The Altair Community is migrating to a new platform to provide a better experience for you. In preparation for the migration, the Altair Community is on read-only mode from October 28 - November 6, 2024. Technical support via cases will continue to work as is. For any urgent requests from Students/Faculty members, please submit the form linked here
Strange result from Naive Bayes classifier
Hello,
First of all, thank you so much to contribute this great DM tool ... you, guys, are so great
I'm new to DM .. and try using RM .. I'm trying to use Naive Bayes to predict whether new customer with a particular profile will/will not buy the product. I have set up the model like this ..
Quote
<operator name="Root" class="Process" expanded="yes">
<operator name="TrainingSet" class="DatabaseExampleSource">
<parameter key="database_url" value="jdbc:mysql://localhost:3306/insurance"/>
<parameter key="username" value="xxx"/>
<parameter key="password" value="xxx"/>
<parameter key="query" value="select * from customer;"/>
<parameter key="label_attribute" value="CARAVAN"/>
<parameter key="classes" value="buy not_buy"/>
</operator>
<operator name="NaiveBayes" class="NaiveBayes">
</operator>
<operator name="TestSet" class="DatabaseExampleSource">
<parameter key="database_url" value="jdbc:mysql://localhost:3306/insurance"/>
<parameter key="username" value="xxx"/>
<parameter key="password" value="xxx"/>
<parameter key="query" value="select * from customer_eval;"/>
<parameter key="label_attribute" value="CARAVAN"/>
<parameter key="classes" value="buy not_buy"/>
</operator>
<operator name="ModelApplier" class="ModelApplier">
<list key="application_parameters">
</list>
</operator>
</operator>
It works without error but in data view field: confidence(buy) and confidence(not_buy) return '?' as a result for each data record ..

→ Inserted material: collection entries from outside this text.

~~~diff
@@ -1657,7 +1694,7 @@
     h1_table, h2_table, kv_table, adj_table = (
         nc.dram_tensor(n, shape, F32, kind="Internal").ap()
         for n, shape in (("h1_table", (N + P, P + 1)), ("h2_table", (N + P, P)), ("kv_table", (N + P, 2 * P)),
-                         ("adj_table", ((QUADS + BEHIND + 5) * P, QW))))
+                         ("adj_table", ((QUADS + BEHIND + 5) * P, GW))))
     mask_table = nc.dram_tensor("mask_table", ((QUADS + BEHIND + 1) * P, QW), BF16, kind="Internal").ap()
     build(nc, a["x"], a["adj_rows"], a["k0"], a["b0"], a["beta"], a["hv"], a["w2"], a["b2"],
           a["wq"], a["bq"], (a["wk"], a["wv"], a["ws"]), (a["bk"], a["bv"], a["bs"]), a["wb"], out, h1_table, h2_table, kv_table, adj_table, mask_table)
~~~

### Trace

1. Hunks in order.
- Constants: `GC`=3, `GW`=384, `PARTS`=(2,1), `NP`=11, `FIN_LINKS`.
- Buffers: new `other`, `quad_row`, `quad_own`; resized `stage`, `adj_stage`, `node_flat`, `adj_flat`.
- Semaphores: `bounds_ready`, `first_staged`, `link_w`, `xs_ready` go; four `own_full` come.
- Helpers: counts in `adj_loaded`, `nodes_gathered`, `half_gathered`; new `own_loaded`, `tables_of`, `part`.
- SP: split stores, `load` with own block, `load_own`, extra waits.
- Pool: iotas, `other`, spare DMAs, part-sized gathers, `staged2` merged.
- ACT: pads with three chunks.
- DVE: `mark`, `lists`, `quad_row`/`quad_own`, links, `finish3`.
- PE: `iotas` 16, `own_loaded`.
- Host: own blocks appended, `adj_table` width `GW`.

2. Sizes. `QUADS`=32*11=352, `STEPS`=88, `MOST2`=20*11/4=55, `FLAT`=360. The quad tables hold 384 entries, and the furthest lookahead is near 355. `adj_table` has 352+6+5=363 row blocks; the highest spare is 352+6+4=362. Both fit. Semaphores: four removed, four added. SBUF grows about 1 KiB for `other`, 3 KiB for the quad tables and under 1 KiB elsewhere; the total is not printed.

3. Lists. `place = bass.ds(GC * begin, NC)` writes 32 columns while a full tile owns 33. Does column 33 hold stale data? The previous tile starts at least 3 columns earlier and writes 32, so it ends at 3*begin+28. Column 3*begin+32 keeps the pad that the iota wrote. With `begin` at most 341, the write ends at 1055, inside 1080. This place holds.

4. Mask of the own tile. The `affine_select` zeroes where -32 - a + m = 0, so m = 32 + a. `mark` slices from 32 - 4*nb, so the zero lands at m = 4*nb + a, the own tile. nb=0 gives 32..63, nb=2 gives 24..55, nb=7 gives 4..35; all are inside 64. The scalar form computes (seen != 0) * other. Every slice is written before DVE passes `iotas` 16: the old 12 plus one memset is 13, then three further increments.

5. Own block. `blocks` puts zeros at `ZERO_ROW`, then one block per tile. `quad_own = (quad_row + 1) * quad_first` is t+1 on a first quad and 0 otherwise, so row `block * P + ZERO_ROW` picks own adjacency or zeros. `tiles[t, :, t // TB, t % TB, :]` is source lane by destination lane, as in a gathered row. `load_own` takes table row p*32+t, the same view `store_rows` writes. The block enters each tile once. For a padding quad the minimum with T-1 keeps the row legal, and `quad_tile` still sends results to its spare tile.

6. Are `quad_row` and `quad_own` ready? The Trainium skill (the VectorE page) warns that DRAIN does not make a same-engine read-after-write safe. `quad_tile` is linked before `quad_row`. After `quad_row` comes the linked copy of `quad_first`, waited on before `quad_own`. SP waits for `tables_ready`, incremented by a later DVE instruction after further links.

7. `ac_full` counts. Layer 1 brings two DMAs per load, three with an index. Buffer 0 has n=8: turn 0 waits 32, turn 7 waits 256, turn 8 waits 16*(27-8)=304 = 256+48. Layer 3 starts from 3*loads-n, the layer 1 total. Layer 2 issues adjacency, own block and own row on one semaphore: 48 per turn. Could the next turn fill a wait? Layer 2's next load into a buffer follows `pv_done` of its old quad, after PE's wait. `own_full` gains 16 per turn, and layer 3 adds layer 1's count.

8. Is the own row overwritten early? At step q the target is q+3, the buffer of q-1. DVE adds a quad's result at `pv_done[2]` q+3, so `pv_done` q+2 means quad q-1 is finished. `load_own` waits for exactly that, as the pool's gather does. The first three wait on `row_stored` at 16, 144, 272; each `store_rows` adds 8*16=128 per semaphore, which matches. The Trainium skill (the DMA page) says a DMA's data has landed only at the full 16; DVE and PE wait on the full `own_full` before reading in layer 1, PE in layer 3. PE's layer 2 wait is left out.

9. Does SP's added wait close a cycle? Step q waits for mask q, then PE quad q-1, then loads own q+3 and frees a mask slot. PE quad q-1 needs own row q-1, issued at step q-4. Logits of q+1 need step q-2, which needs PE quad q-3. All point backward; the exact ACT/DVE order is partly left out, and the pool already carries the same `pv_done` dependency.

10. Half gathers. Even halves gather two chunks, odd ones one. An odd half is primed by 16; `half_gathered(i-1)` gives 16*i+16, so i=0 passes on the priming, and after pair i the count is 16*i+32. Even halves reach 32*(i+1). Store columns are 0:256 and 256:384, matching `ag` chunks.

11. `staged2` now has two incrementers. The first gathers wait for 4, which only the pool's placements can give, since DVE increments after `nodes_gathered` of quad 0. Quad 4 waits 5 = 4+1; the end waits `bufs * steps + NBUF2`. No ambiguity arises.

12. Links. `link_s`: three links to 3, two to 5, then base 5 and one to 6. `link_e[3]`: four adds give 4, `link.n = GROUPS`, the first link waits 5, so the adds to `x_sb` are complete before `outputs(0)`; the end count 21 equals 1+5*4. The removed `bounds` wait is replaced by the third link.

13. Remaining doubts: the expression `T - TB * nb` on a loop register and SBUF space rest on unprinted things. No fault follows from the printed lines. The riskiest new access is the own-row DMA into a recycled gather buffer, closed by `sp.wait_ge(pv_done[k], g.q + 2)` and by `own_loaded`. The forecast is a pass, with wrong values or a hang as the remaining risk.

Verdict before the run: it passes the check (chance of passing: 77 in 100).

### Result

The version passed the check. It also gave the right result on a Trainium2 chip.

Can anybody give me any clues to my error?
Thank you so much
Pupu.
and here is haddock reply
First of all, thank you so much to contribute this great DM tool ... you, guys, are so great
I'm new to DM .. and try using RM .. I'm trying to use Naive Bayes to predict whether new customer with a particular profile will/will not buy the product. I have set up the model like this ..
Quote
<operator name="Root" class="Process" expanded="yes">
<operator name="TrainingSet" class="DatabaseExampleSource">
<parameter key="database_url" value="jdbc:mysql://localhost:3306/insurance"/>
<parameter key="username" value="xxx"/>
<parameter key="password" value="xxx"/>
<parameter key="query" value="select * from customer;"/>
<parameter key="label_attribute" value="CARAVAN"/>
<parameter key="classes" value="buy not_buy"/>
</operator>
<operator name="NaiveBayes" class="NaiveBayes">
</operator>
<operator name="TestSet" class="DatabaseExampleSource">
<parameter key="database_url" value="jdbc:mysql://localhost:3306/insurance"/>
<parameter key="username" value="xxx"/>
<parameter key="password" value="xxx"/>
<parameter key="query" value="select * from customer_eval;"/>
<parameter key="label_attribute" value="CARAVAN"/>
<parameter key="classes" value="buy not_buy"/>
</operator>
<operator name="ModelApplier" class="ModelApplier">
<list key="application_parameters">
</list>
</operator>
</operator>
It works without error but in data view field: confidence(buy) and confidence(not_buy) return '?' as a result for each data record ..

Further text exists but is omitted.